Your answer must consist of the lines running from the one that holds "L0_attn_bkv: bfloat16 [1024]" to the end of the data, copied exactly.

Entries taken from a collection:
+ + + +

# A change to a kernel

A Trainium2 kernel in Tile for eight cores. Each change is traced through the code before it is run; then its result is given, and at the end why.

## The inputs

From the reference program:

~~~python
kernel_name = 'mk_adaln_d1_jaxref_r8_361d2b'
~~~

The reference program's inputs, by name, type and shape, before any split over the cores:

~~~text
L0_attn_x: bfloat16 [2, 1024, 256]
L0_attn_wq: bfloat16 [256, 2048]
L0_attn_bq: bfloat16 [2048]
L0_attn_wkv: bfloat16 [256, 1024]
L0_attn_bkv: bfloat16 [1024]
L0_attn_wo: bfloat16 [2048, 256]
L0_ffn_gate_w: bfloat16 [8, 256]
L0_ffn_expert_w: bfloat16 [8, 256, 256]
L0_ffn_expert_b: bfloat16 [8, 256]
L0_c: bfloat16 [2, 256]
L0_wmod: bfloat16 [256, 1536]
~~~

+ + + +

Answer below
L0_attn_bkv: bfloat16 [1024]
L0_attn_wo: bfloat16 [2048, 256]
L0_ffn_gate_w: bfloat16 [8, 256]
L0_ffn_expert_w: bfloat16 [8, 256, 256]
L0_ffn_expert_b: bfloat16 [8, 256]
L0_c: bfloat16 [2, 256]
L0_wmod: bfloat16 [256, 1536]
~~~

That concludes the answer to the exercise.